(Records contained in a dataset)
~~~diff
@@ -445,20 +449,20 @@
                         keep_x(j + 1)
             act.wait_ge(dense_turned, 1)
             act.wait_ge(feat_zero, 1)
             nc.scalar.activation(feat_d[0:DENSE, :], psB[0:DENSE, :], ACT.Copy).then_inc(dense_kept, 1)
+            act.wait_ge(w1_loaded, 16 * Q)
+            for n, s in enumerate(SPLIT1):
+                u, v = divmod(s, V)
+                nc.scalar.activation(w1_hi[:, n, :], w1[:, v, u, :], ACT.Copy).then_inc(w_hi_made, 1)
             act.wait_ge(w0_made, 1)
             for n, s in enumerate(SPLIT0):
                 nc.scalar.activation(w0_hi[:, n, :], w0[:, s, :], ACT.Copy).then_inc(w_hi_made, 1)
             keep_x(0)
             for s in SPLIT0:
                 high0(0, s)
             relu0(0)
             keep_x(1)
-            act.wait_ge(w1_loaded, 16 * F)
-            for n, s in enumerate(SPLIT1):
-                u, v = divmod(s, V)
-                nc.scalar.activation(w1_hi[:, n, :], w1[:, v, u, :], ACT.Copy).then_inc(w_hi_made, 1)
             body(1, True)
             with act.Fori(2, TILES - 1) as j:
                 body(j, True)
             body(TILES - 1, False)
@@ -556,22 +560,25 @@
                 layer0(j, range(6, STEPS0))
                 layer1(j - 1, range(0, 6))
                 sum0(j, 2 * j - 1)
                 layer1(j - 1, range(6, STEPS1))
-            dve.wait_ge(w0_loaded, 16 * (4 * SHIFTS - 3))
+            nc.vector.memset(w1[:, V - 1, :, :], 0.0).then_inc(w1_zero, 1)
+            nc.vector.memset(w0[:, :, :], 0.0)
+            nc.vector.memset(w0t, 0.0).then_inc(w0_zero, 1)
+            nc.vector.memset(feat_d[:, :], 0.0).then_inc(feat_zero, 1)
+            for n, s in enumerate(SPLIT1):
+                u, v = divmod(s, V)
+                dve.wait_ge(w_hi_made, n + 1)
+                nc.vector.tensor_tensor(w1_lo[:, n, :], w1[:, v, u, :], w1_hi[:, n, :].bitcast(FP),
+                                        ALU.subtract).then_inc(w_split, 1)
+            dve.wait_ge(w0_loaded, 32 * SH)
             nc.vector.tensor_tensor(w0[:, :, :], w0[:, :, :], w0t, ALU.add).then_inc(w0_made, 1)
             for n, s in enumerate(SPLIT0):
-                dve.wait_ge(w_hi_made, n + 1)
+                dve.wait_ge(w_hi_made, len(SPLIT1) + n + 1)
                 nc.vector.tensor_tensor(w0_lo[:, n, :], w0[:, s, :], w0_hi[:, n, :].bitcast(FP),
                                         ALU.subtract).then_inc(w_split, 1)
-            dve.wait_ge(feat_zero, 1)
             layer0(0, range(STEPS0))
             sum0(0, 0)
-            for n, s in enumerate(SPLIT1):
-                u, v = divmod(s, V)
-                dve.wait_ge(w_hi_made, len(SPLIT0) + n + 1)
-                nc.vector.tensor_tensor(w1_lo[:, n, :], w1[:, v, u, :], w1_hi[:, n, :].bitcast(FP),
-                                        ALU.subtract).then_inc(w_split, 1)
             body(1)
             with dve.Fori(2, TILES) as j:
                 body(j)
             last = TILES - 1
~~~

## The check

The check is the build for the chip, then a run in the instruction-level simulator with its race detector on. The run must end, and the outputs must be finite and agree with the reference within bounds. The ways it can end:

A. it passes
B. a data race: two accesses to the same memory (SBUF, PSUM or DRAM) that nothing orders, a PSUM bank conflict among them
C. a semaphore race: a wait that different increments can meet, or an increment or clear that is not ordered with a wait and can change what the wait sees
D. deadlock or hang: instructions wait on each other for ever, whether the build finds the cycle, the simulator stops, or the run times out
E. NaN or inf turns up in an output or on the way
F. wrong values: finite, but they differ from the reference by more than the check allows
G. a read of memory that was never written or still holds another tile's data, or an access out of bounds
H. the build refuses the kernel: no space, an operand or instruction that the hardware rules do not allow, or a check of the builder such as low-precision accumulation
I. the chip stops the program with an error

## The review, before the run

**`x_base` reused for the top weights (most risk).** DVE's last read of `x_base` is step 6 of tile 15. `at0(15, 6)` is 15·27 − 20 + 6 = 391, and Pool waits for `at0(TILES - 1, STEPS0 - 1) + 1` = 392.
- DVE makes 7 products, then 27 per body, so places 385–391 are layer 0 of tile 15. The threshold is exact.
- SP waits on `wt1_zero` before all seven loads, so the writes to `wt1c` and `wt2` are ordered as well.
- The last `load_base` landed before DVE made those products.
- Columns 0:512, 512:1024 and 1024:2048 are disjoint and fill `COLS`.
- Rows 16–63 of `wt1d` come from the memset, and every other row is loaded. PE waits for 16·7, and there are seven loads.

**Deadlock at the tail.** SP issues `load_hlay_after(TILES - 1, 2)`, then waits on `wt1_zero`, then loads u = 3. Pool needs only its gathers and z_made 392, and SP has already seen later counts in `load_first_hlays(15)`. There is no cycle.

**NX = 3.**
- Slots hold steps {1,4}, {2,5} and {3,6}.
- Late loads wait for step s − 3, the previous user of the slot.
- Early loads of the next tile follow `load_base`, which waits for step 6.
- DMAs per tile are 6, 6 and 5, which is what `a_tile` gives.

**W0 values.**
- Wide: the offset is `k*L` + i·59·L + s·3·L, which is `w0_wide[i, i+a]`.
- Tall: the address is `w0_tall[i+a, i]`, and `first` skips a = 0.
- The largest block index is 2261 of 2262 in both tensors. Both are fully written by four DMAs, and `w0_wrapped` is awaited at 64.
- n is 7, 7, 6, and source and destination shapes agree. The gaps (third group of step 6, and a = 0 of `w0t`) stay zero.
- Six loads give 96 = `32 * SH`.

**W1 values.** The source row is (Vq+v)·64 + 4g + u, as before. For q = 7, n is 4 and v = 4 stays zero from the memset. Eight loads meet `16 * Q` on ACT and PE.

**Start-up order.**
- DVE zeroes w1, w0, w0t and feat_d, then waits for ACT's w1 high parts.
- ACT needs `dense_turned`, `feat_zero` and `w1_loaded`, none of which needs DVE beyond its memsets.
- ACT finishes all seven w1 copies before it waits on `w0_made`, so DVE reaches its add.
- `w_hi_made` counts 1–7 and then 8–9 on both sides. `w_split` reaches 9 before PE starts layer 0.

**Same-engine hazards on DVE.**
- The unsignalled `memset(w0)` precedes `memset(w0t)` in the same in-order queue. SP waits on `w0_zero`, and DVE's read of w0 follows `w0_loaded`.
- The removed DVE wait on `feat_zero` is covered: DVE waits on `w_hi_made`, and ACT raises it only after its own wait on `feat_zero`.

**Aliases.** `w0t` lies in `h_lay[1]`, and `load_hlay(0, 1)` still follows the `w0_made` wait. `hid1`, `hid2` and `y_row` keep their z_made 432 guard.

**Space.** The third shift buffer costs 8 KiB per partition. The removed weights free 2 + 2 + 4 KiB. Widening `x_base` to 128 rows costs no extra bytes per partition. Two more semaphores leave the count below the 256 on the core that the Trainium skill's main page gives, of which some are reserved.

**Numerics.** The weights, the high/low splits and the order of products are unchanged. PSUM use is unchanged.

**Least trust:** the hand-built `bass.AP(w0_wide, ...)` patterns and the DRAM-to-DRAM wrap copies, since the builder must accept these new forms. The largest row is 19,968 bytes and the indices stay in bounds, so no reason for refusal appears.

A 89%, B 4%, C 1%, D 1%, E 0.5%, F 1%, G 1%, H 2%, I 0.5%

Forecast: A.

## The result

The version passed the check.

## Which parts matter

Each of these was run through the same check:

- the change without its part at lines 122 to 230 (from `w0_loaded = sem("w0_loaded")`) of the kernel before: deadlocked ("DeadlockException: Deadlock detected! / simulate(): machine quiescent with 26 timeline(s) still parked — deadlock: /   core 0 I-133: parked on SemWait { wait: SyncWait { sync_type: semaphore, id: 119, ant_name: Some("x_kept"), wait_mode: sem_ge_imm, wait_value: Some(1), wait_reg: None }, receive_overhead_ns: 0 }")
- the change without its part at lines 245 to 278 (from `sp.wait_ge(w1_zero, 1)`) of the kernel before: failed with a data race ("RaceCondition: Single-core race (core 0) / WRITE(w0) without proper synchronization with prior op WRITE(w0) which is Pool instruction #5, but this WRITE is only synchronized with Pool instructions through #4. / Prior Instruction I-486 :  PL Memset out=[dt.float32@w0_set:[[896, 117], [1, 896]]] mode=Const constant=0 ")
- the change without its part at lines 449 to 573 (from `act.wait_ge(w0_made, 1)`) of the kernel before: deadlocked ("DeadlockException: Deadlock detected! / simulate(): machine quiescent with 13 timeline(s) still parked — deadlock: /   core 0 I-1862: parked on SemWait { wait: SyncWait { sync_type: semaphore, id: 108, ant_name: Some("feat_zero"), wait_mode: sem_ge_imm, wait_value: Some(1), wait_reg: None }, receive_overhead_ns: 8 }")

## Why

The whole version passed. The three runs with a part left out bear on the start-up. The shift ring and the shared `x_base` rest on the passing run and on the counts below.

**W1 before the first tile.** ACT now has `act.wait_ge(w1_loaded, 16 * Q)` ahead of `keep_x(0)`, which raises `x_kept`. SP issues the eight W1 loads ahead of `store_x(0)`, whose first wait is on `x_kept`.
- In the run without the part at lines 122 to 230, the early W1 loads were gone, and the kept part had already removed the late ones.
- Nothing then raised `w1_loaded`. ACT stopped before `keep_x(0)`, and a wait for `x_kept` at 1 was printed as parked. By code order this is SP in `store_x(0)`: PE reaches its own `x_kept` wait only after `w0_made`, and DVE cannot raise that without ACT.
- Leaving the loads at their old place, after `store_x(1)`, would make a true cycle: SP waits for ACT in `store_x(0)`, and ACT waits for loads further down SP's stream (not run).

▶ _TASK PROMPT_
Write out the lines above, starting at the line that contains "- Nothing then" and ending with the final line, and nothing else; copy them exactly.

▶ _RESULT OF THE TASK_
- Nothing then raised `w1_loaded`. ACT stopped before `keep_x(0)`, and a wait for `x_kept` at 1 was printed as parked. By code order this is SP in `store_x(0)`: PE reaches its own `x_kept` wait only after `w0_made`, and DVE cannot raise that without ACT.
- Leaving the loads at their old place, after `store_x(1)`, would make a true cycle: SP waits for ACT in `store_x(0)`, and ACT waits for loads further down SP's stream (not run).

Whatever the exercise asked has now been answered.